En pratique, on constate que :

  • Le média est souvent un lieu de prolifération de bactéries, de champignons,…
  • L’humidificateur à ruissellement est parfois difficilement nettoyable.
  • Les pertes de charge sont augmentées par rapport aux autres systèmes d’humidification.

A priori, l’humidificateur à évaporation semble donc peu recommandable pour une bonne qualité hygiénique de l’air. La stérilisation de l’air au moyen de lampes à ultraviolets est une des solutions possibles.

Maintenance

Lorsqu’on parle d’humidification surgit très souvent la crainte de la légionellose. Les légionelles se multiplient à partir d’une température de 20°C, la croissance est maximum jusqu’à environ 45°C. Elles meurent dès qu’on dépasse 60°C.
Ce type de bactérie se développe en eau stagnante, en présence de substances organiques, d’algues vertes, d’amibes, tartre, etc.
Tout type d’humidification doit être entretenu. Certains peuvent être nettoyés avec de l’eau chaude.
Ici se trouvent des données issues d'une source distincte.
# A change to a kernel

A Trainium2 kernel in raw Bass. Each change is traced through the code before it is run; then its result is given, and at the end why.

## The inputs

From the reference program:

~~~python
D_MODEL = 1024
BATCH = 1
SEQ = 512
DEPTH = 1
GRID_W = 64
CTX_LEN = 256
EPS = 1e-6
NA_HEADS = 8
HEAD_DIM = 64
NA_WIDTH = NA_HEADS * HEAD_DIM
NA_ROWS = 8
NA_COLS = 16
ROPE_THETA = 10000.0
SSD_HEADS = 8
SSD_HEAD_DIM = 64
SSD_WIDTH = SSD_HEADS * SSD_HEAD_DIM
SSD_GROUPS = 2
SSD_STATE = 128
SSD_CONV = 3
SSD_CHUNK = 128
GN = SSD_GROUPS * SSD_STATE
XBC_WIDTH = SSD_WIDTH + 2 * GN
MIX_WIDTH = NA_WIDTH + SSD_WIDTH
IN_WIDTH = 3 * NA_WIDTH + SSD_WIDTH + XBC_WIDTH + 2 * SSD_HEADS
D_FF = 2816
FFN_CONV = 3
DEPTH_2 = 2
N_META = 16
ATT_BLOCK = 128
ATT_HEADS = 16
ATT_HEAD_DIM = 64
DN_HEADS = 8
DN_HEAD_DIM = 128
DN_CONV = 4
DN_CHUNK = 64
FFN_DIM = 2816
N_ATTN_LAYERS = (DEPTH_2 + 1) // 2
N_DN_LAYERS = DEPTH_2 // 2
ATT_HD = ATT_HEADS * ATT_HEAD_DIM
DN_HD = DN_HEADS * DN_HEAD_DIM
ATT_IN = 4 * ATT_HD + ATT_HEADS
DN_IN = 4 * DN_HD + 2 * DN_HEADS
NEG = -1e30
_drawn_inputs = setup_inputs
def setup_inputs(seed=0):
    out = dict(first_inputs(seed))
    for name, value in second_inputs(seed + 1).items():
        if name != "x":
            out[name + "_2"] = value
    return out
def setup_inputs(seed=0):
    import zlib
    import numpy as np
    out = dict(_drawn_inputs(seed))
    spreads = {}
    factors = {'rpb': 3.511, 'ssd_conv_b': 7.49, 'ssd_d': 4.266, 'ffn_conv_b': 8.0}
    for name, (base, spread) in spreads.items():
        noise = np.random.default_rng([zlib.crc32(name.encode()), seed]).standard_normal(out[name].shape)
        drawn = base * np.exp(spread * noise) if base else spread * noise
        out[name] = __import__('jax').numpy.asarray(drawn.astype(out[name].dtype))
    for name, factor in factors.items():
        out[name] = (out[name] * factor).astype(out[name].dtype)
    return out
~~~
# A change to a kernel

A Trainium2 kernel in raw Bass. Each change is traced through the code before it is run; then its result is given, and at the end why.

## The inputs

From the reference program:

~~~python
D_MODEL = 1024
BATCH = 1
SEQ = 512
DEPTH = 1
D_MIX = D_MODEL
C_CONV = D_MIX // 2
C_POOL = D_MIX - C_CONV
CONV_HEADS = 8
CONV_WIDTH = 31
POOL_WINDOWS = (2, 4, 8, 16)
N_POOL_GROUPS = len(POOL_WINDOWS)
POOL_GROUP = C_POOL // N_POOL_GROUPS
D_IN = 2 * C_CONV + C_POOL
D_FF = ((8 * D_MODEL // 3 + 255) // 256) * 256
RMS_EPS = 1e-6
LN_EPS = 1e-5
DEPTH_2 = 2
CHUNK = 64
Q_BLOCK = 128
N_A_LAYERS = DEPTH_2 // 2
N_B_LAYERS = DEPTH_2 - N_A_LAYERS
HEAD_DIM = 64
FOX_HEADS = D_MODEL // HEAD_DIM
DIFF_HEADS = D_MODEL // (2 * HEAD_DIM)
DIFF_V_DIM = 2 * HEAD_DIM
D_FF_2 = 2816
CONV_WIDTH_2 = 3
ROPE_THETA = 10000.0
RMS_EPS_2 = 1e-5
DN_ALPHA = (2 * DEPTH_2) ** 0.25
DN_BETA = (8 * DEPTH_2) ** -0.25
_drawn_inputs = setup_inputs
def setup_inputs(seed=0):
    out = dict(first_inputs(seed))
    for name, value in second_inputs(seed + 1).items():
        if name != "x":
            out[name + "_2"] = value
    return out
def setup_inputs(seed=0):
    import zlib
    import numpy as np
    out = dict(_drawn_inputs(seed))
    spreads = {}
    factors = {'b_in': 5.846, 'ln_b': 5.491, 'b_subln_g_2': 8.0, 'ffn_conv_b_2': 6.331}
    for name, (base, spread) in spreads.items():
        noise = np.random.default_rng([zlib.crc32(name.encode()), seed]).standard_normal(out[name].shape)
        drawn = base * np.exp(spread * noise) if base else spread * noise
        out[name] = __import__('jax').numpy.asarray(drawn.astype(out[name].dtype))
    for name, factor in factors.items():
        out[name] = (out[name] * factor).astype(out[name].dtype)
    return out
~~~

Il est conseillé, sous réserve des précautions habituelles, de désinfecter les agrégats pendant 48 heures avec 5 à 10 ppm de chlore dans l’eau.
En règle générale, un humidificateur à évaporation devrait être vidangé et nettoyé au moins deux fois par an et au mieux une fois par mois.
Idéalement, on peut automatiser la chose

  • soit par horloge,
  • soit par un système de mesure qui commande la vidange dès que la température de l’eau dépasse un seuil (en fonctionnement, la température s’abaisse à la température de bulbe humide de l’air).

Précautions à prendre

Pour minimiser les risques de présence excessive de légionelles, on peut

  • Se rappeler qu’en été la température de l’eau de ville est plus élevée qu’en hiver. Un bac stockant de l’eau risque d’être un bouillon de culture !
  • Éviter des tuyauteries plastiques transparentes. L’eau déminéralisée semble être sensible à la lumière et cela favorise l’apparition d’algues.
  • Les humidificateurs travaillant avec de l’eau à une température supérieure à 60°C ne présentent pas de risque, pour autant qu’il n’y ait pas de longues interruptions sans vidange.
  • Installer des appareils avec rayons ultraviolets. En effet les rayons UV ont la propriété de tuer les légionelles. Mais la durée de vie des lampes à ultraviolets est limitée dans le temps. Un remplacement s’impose après un certain nombre d’heures.

Traitement de l’eau

Afin d’éviter l’entartrage des alvéoles, des fils,… , il est conseillé d’utiliser une eau ayant subi un adoucissement puis un mitigeage pour atteindre 10 à 15°F de dureté.
Le constructeur précise généralement le pourcentage de déconcentration à adopter en fonction de la qualité de l’eau. Un calcul du débit de déconcentration est proposé.

Régulation

Pour les humidificateurs d’ambiance directe

On utilise généralement des humidificateurs par action tout ou rien, l’hygrostat enclenchant l’appareil lors du dépassement d’un seuil réglable. Un hygrostat supplémentaire de sécurité est également prévu pour limiter le risque en cas de panne du premier régulateur.

Pour les humidificateurs en conditionnement d’air

Une régulation par on-off est également possible mais reste peu précise. Dans les systèmes avec humidification d’un média par écoulement, il est possible de moduler le débit par un régulateur proportionnel agissant sur une vanne à servomoteur placée sur l’écoulement.